▸ **PROBLEM STATEMENT**: Could you write out all of the data again, word for word?

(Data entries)
::::::

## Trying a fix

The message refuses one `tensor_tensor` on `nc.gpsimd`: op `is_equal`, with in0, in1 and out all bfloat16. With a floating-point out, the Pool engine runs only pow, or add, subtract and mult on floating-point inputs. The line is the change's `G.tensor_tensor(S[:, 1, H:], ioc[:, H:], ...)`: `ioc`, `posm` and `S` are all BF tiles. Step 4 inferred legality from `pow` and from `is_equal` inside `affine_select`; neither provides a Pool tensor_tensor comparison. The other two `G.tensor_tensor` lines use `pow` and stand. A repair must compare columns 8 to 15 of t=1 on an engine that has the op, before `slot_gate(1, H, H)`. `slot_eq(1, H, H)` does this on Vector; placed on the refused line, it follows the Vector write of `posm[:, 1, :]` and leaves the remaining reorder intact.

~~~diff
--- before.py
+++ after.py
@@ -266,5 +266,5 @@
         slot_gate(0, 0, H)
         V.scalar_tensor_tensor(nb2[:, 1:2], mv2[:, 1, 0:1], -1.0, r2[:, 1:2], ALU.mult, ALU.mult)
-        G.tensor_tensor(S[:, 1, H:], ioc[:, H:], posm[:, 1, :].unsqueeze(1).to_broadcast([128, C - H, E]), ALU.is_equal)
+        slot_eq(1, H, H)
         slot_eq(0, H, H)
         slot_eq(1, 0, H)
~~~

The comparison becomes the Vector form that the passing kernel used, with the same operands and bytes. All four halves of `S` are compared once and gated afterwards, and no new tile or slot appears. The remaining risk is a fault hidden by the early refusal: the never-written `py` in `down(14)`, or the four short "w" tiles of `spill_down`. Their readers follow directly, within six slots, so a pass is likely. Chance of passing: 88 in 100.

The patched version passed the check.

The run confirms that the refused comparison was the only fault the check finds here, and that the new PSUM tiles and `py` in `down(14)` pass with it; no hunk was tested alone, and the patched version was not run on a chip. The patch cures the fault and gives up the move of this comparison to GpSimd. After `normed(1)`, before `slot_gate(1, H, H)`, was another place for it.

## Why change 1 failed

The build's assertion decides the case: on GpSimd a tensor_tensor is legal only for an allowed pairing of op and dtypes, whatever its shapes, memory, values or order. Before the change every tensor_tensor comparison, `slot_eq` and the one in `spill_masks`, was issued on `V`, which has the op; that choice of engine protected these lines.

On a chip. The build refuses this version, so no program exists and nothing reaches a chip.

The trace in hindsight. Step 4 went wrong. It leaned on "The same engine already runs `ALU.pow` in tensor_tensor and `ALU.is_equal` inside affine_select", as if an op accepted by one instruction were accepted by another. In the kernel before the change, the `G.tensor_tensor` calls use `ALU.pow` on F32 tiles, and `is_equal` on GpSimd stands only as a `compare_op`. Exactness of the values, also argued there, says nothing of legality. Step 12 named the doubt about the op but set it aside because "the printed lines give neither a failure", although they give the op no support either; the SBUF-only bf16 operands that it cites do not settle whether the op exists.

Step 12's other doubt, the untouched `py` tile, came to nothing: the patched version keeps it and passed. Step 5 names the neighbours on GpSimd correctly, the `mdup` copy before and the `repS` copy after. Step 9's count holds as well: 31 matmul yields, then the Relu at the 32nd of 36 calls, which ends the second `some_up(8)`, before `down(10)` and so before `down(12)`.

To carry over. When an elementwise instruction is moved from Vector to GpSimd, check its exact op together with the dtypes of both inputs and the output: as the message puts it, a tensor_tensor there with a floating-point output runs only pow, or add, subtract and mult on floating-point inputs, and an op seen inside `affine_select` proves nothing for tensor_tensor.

::::::

▸ **ANSWER BOX**:
## Trying a fix

The message refuses one `tensor_tensor` on `nc.gpsimd`: op `is_equal`, with in0, in1 and out all bfloat16. With a floating-point out, the Pool engine runs only pow, or add, subtract and mult on floating-point inputs. The line is the change's `G.tensor_tensor(S[:, 1, H:], ioc[:, H:], ...)`: `ioc`, `posm` and `S` are all BF tiles. Step 4 inferred legality from `pow` and from `is_equal` inside `affine_select`; neither provides a Pool tensor_tensor comparison. The other two `G.tensor_tensor` lines use `pow` and stand. A repair must compare columns 8 to 15 of t=1 on an engine that has the op, before `slot_gate(1, H, H)`. `slot_eq(1, H, H)` does this on Vector; placed on the refused line, it follows the Vector write of `posm[:, 1, :]` and leaves the remaining reorder intact.

~~~diff
--- before.py
+++ after.py
@@ -266,5 +266,5 @@
         slot_gate(0, 0, H)
         V.scalar_tensor_tensor(nb2[:, 1:2], mv2[:, 1, 0:1], -1.0, r2[:, 1:2], ALU.mult, ALU.mult)
-        G.tensor_tensor(S[:, 1, H:], ioc[:, H:], posm[:, 1, :].unsqueeze(1).to_broadcast([128, C - H, E]), ALU.is_equal)
+        slot_eq(1, H, H)
         slot_eq(0, H, H)
         slot_eq(1, 0, H)
~~~

The comparison becomes the Vector form that the passing kernel used, with the same operands and bytes. All four halves of `S` are compared once and gated afterwards, and no new tile or slot appears. The remaining risk is a fault hidden by the early refusal: the never-written `py` in `down(14)`, or the four short "w" tiles of `spill_down`. Their readers follow directly, within six slots, so a pass is likely. Chance of passing: 88 in 100.

The patched version passed the check.

The run confirms that the refused comparison was the only fault the check finds here, and that the new PSUM tiles and `py` in `down(14)` pass with it; no hunk was tested alone, and the patched version was not run on a chip. The patch cures the fault and gives up the move of this comparison to GpSimd. After `normed(1)`, before `slot_gate(1, H, H)`, was another place for it.

## Why change 1 failed

The build's assertion decides the case: on GpSimd a tensor_tensor is legal only for an allowed pairing of op and dtypes, whatever its shapes, memory, values or order. Before the change every tensor_tensor comparison, `slot_eq` and the one in `spill_masks`, was issued on `V`, which has the op; that choice of engine protected these lines.

On a chip. The build refuses this version, so no program exists and nothing reaches a chip.

The trace in hindsight. Step 4 went wrong. It leaned on "The same engine already runs `ALU.pow` in tensor_tensor and `ALU.is_equal` inside affine_select", as if an op accepted by one instruction were accepted by another. In the kernel before the change, the `G.tensor_tensor` calls use `ALU.pow` on F32 tiles, and `is_equal` on GpSimd stands only as a `compare_op`. Exactness of the values, also argued there, says nothing of legality. Step 12 named the doubt about the op but set it aside because "the printed lines give neither a failure", although they give the op no support either; the SBUF-only bf16 operands that it cites do not settle whether the op exists.

Step 12's other doubt, the untouched `py` tile, came to nothing: the patched version keeps it and passed. Step 5 names the neighbours on GpSimd correctly, the `mdup` copy before and the `repS` copy after. Step 9's count holds as well: 31 matmul yields, then the Relu at the 32nd of 36 calls, which ends the second `some_up(8)`, before `down(10)` and so before `down(12)`.

To carry over. When an elementwise instruction is moved from Vector to GpSimd, check its exact op together with the dtypes of both inputs and the output: as the message puts it, a tensor_tensor there with a floating-point output runs only pow, or add, subtract and mult on floating-point inputs, and an op seen inside `affine_select` proves nothing for tensor_tensor.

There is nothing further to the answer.